There are ups and downs in life for everyone. But trudging through nine years with chronic myeloid leukemia, I think I have gained a new perspective.

Trying not to waste time

For one thing, I’m hyper-aware of time issues. It is not only the feeling that time is limited. It is a magnified desire not to waste time.

There lies the rub, as Shakespeare would say.

I can write “To Do” lists all I want but when I wake up on a “bad cancer day,” I can barely read the list let alone try to actually do the things on it.

Fatigue can be overpowering

Fatigue is overwhelming and real. It overpowers my body to a degree sometimes that it takes substantial effort to pry myself out of bed and force myself into the shower, hoping that will help wake me up.

To use today as an example, the shower did nothing to combat the fatigue I am experiencing.

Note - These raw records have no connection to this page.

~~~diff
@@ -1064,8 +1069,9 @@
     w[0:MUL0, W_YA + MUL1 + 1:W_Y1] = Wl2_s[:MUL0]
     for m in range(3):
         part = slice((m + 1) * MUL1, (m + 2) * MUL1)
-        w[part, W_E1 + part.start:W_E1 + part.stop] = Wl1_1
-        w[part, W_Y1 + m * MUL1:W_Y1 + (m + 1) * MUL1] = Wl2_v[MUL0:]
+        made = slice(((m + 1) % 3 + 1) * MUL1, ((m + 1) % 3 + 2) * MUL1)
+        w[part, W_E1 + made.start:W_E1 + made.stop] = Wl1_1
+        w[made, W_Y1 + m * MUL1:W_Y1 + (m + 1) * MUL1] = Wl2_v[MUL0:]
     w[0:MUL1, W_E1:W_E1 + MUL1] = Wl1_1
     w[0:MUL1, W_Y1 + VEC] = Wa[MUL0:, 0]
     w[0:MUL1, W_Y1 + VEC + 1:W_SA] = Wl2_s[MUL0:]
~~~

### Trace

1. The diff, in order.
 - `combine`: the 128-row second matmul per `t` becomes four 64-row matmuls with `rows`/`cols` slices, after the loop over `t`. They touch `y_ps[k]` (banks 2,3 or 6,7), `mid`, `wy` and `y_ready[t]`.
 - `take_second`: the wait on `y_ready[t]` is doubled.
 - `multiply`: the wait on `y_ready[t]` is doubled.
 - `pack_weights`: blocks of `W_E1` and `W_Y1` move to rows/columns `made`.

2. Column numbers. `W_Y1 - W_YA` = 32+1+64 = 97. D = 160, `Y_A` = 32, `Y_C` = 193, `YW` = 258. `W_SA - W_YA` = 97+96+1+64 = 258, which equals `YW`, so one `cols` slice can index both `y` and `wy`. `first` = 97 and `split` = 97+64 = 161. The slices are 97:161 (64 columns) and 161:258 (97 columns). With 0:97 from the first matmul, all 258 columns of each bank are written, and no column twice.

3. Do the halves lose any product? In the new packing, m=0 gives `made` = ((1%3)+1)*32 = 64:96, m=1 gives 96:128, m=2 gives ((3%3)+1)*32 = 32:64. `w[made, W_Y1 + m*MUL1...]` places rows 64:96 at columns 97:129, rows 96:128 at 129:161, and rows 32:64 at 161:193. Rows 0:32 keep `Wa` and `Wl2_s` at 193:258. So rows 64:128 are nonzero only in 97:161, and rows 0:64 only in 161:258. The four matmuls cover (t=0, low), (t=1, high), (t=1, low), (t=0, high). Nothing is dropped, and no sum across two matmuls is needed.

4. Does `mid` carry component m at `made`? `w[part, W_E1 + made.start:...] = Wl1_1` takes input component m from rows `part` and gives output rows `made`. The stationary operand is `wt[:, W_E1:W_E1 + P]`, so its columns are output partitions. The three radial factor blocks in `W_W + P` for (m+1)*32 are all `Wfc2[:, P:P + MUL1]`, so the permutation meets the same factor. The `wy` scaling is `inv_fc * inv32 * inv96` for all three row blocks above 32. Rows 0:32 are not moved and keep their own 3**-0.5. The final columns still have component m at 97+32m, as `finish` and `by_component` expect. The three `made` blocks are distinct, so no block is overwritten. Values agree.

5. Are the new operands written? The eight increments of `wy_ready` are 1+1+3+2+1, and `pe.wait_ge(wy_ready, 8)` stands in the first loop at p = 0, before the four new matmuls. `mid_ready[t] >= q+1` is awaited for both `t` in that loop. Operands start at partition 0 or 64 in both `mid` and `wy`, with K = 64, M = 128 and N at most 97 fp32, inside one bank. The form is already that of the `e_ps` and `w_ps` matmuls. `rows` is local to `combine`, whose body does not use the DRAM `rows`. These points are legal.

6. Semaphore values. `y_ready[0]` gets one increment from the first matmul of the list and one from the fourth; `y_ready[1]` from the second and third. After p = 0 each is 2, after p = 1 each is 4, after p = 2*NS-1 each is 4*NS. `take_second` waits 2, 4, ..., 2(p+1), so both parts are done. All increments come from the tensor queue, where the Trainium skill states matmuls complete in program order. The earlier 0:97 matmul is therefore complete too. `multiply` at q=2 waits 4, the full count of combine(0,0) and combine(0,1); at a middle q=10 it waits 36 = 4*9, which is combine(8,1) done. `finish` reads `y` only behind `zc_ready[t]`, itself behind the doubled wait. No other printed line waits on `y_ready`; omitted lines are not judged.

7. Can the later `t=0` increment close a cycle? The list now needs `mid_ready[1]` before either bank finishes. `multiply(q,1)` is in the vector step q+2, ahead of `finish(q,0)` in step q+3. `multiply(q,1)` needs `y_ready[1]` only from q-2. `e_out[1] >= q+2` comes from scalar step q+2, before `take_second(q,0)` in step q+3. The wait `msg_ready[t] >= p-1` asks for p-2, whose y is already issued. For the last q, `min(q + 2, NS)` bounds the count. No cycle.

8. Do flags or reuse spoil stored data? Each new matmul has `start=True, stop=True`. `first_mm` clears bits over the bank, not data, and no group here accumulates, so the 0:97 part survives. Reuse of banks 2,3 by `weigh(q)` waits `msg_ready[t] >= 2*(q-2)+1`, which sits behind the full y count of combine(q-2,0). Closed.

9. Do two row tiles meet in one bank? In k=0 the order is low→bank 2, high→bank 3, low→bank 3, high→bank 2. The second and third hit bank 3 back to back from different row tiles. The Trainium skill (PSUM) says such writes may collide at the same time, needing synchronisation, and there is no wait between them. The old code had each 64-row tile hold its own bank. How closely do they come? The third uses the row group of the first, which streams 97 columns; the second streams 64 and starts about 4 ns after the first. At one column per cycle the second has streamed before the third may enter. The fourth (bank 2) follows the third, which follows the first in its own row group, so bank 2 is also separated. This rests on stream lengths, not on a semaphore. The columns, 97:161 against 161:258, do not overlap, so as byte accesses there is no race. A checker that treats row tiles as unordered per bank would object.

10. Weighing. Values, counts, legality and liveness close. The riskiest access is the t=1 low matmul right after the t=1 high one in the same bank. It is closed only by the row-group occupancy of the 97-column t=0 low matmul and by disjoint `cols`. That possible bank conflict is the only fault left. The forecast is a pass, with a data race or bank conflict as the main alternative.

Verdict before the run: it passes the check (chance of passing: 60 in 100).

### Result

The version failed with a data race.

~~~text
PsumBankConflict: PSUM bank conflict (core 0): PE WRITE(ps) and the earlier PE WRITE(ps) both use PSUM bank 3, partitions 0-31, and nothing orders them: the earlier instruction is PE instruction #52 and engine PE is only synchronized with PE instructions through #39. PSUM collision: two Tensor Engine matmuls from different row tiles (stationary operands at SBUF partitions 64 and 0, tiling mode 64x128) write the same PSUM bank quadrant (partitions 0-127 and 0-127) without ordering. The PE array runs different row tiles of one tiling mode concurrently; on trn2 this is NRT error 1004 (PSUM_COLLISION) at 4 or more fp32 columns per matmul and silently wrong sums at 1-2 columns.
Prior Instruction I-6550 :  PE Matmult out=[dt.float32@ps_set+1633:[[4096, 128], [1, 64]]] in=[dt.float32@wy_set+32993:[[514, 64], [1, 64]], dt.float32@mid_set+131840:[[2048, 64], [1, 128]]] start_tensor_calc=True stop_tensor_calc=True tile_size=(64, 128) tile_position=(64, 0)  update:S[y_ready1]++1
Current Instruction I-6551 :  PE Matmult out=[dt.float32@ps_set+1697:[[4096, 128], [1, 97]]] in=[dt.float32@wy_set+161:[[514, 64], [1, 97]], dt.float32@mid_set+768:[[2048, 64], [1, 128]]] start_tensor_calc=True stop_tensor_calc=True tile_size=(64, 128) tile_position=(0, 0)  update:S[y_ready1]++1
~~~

I’ve been trying to go to bed earlier and sleep more. Putting aside tossing and turning and waking up during the night, the number of hours of sleep does not seem to impact the way I feel.

Instead, it is either a “bad,” day or “not as bad” day with CML. Like clockwork, I know what to expect yet it is at odds with what I want.

CML controls my schedule

Muscle aches and joint pain also affect my ability to get things done.

Fortunately, I work remotely and have the option and flexibility to control my time in that aspect. However, the CML controls me and my time more than I would like overall.

If everything hurts, getting housework and errands done besides work duties feels like an impossible task.

More items get postponed or added to the “To Do,” list, which, of course, stresses me out.

Stress magnifies my problems

And my CML specialist reminds me that stress escalates problems with my condition. I know well enough the physical and emotional consequences of having too much stress.

But that does not always translate to adopting a Zen-like state meditating or magically not carrying a care in the world. I wish.

So, things get delayed, the list gets longer and my expectations versus reality continue to disappoint.

What does this all have to do with time?

When you have blood cancer, you become more aware of time management.

Prioritizing daily goals is essential

Scheduling bloodwork, going to appointments regularly with the hematologist/oncologist and having to see specialists in other areas takes time, of course.

It also takes energy, something of which I am in short supply right now.

So that means sometimes you have to crumple up the “To Do,” list and toss it and go day by day.

I have started to prioritize each day now with the one or two primary things I need to accomplish. Period. That’s it – end of story.

Crumpling up the to-do list

It may be something as minor as putting one load of laundry into the washing machine and dryer. If I can get that done, yippee!

On days when there are doctor’s appointments, I factor in the travel time back and forth as well as the time I can expect in the waiting room and at the actual visit.

From experience, I’ve learned that these CML specialist days wipe me out completely. If the fatigue does not hit immediately, the next day I feel like I have been hit by a truck. It is a lot to take in physically as well as mentally when most of the day’s focus is on leukemia.

I used to try to fight through the aftermath but time has taught me that visit needs to be my sole “job,” that day.

I’m saying all this because I’ve completed a few tasks this morning—an online job interview and writing this column.

Later today, I have an appointment (a fun one) and an errand to run so I am trying my best to conserve energy until it is time to leave.

That does not mean I’m being lazy. (I had to learn that over time). It means I am being smart and self-aware.

Sometimes, baby steps are all I can do and all I can handle.

I must temper my expectations with reality.

To come to that conclusion, it has taken time. So live and learn, as the saying goes.